OctFusion: Octree-based Diffusion Models for 3D Shape Generation (2408.14732v2)

Abstract: Diffusion models have emerged as a popular method for 3D generation. However, it is still challenging for diffusion models to efficiently generate diverse and high-quality 3D shapes. In this paper, we introduce OctFusion, which can generate 3D shapes with arbitrary resolutions in 2.5 seconds on a single Nvidia 4090 GPU, and the extracted meshes are guaranteed to be continuous and manifold. The key components of OctFusion are the octree-based latent representation and the accompanying diffusion models. The representation combines the benefits of both implicit neural representations and explicit spatial octrees and is learned with an octree-based variational autoencoder. The proposed diffusion model is a unified multi-scale U-Net that enables weights and computation sharing across different octree levels and avoids the complexity of widely used cascaded diffusion schemes. We verify the effectiveness of OctFusion on the ShapeNet and Objaverse datasets and achieve state-of-the-art performances on shape generation tasks. We demonstrate that OctFusion is extendable and flexible by generating high-quality color fields for textured mesh generation and high-quality 3D shapes conditioned on text prompts, sketches, or category labels. Our code and pre-trained models are available at https://github.com/octree-nn/octfusion.

• The paper introduces OctFusion, advancing 3D shape generation by integrating octree-based latent representations with a unified multi-scale diffusion model.
• It employs a U-Net architecture with shared weights across octree levels and local SDF decoding via MLPs to reduce complexity and speed up mesh conversion.
• Empirical results on ShapeNet and Objaverse demonstrate its rapid, high-resolution mesh creation and robust performance in both unconditional and conditional scenarios.

OctFusion: Octree-based Diffusion Models for 3D Shape Generation

In the domain of 3D shape generation, the need for efficient and high-quality methods has become increasingly critical due to applications spanning from virtual reality to gaming. The paper "OctFusion: Octree-based Diffusion Models for 3D Shape Generation" addresses existing challenges in generating diverse and high-resolution 3D shapes through diffusion models. The authors present a novel framework, OctFusion, utilizing octree-based latent representations coupled with a unified multi-scale diffusion model.

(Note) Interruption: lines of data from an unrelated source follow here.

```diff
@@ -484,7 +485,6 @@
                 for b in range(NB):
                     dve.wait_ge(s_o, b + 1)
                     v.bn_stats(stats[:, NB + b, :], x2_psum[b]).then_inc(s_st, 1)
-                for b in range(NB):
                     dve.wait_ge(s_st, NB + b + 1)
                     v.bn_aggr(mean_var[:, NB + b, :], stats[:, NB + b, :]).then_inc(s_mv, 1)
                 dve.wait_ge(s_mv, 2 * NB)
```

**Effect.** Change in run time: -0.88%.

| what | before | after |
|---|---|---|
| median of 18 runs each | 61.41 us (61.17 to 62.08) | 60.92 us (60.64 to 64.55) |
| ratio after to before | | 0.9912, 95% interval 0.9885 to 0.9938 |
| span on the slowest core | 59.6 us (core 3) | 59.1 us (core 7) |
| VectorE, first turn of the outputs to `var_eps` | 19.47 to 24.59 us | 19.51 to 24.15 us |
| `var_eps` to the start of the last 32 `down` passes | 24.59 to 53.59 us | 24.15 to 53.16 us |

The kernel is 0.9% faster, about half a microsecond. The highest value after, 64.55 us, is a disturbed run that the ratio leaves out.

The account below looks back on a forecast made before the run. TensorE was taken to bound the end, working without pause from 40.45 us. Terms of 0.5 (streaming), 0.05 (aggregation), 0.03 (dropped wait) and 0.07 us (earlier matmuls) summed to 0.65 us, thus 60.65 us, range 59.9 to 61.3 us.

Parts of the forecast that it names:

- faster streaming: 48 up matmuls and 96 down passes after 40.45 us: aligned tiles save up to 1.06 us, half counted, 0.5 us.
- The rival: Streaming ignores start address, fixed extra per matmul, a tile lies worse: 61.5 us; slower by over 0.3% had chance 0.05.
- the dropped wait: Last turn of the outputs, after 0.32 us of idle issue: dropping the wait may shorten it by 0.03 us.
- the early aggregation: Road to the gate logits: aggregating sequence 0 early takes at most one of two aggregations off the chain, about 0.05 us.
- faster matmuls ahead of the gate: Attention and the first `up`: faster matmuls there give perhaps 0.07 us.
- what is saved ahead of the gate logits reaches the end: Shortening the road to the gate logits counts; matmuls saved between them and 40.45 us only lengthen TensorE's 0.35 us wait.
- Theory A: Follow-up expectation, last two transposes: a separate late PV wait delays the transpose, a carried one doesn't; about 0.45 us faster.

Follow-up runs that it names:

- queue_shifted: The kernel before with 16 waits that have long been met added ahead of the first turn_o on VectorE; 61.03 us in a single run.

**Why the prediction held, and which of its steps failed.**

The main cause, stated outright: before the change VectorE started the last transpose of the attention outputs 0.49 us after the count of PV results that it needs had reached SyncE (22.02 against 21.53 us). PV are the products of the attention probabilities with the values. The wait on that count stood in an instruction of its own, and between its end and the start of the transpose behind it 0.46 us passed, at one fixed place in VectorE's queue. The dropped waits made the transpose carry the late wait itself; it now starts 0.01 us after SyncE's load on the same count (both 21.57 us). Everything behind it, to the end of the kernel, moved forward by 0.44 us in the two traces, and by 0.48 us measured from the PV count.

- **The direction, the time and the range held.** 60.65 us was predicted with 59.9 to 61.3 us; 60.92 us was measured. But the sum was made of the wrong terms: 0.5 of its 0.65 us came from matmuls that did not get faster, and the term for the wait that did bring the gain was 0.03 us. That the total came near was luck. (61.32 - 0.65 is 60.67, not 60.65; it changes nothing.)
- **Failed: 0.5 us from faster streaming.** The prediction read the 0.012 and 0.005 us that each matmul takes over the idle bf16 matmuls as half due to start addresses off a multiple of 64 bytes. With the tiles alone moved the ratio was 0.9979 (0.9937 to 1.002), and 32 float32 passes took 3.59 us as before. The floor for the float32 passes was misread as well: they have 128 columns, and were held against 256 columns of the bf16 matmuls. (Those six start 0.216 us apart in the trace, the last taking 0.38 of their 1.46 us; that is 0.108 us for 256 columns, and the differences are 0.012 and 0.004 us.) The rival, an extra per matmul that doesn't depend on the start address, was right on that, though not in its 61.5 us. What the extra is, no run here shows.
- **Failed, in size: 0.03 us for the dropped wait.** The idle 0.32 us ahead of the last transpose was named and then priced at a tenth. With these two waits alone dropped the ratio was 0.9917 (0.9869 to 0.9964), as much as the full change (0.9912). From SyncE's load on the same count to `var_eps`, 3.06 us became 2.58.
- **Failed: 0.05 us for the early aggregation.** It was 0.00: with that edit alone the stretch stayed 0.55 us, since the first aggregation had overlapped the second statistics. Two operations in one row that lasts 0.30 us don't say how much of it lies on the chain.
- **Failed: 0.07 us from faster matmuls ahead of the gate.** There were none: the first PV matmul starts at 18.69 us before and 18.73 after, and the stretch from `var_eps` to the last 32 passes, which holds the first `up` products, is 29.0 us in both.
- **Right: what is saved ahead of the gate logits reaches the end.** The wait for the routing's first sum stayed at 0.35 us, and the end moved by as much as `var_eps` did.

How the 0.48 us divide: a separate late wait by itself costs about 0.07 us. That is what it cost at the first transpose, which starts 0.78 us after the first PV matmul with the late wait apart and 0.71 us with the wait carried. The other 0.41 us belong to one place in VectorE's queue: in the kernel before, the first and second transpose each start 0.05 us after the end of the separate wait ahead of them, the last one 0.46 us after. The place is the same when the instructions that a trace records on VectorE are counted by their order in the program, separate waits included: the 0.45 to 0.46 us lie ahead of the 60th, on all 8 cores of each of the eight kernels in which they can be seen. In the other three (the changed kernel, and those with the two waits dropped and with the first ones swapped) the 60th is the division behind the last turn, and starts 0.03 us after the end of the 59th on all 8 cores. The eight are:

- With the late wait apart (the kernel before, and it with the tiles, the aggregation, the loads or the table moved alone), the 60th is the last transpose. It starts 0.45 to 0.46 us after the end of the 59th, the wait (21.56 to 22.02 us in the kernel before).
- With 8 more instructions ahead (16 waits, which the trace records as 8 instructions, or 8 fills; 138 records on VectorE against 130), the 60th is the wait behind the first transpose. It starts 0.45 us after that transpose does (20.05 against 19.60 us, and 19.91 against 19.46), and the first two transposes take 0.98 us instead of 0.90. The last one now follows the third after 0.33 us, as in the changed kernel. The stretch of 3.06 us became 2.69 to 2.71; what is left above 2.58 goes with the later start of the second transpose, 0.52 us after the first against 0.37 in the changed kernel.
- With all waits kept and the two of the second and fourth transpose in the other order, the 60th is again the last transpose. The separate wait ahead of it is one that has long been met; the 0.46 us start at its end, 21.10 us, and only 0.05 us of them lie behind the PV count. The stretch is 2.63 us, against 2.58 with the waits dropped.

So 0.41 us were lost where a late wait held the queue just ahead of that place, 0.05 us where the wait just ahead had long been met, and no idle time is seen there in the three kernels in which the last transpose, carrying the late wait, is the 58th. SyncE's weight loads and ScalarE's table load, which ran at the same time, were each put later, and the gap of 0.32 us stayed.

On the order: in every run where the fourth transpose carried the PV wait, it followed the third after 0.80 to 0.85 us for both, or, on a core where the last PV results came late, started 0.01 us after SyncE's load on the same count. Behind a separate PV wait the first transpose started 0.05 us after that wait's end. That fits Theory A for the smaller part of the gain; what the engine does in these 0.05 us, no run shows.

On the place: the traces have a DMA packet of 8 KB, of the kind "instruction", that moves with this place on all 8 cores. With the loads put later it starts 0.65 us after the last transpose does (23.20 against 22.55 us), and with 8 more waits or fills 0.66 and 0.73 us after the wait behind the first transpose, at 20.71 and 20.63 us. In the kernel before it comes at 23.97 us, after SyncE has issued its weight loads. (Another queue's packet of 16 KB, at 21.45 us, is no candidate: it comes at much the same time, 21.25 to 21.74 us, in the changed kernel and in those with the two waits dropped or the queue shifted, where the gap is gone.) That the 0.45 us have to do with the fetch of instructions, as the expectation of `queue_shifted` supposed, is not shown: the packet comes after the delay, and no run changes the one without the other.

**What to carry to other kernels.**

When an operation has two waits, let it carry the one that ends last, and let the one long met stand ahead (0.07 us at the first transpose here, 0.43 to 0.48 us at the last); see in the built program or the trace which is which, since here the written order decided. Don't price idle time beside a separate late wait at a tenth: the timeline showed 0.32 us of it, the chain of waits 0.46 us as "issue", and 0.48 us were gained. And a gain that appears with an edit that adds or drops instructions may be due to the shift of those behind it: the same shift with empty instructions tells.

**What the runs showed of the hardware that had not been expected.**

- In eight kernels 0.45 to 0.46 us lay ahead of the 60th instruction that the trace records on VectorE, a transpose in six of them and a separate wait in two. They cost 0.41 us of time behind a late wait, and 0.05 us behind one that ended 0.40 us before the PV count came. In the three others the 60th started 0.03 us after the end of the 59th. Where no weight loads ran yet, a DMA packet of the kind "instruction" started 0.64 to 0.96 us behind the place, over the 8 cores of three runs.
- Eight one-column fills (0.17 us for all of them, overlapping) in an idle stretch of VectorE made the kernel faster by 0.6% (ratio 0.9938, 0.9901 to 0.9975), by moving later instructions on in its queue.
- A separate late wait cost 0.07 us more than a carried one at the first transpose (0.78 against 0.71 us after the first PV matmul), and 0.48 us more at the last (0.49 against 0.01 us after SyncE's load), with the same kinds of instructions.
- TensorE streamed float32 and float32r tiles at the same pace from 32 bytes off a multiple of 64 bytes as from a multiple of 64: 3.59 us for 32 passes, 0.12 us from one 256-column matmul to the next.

OctFusion advances the capability to generate 3D shapes with resolutions initially unattained by existing methodologies, due primarily to its efficient representation of 3D data and the sharing mechanism within its diffusion model. The key innovation lies in employing a volumetric octree structure augmented by latent features at each node, which are decoded into local signed distance fields (SDFs) using shared multilayer perceptrons (MLPs). This combination exploits the strengths of both implicit and explicit representations, thereby supporting the creation of detailed and continuous shape surfaces with resolutions up to 1024.

The unified diffusion model proposed in this paper diverges from traditional cascaded approaches by enabling weight and computation sharing across various octree levels. The significance of this lies in reducing training complexity and enabling efficient and fine-grained shape generation. Specifically, the model leverages a U-Net architecture designed to revert the noising process intrinsic to diffusion models, effectively predicting clean signals from noised octrees. This strategy, coupled with octree hierarchical structure considerations, allows OctFusion to generate detailed shapes efficiently even at higher resolutions.

Empirically, OctFusion was assessed against several prominent datasets, showcasing superior performance in both unconditional and conditional scenarios. Numerical results highlight its proficiency with high retrieval scores on the ShapeNet and Objaverse datasets. Specifically, the model exhibited a capacity to convert implicit fields to meshes in under 2.5 seconds on an Nvidia 4090 GPU, outperforming many contemporary frameworks.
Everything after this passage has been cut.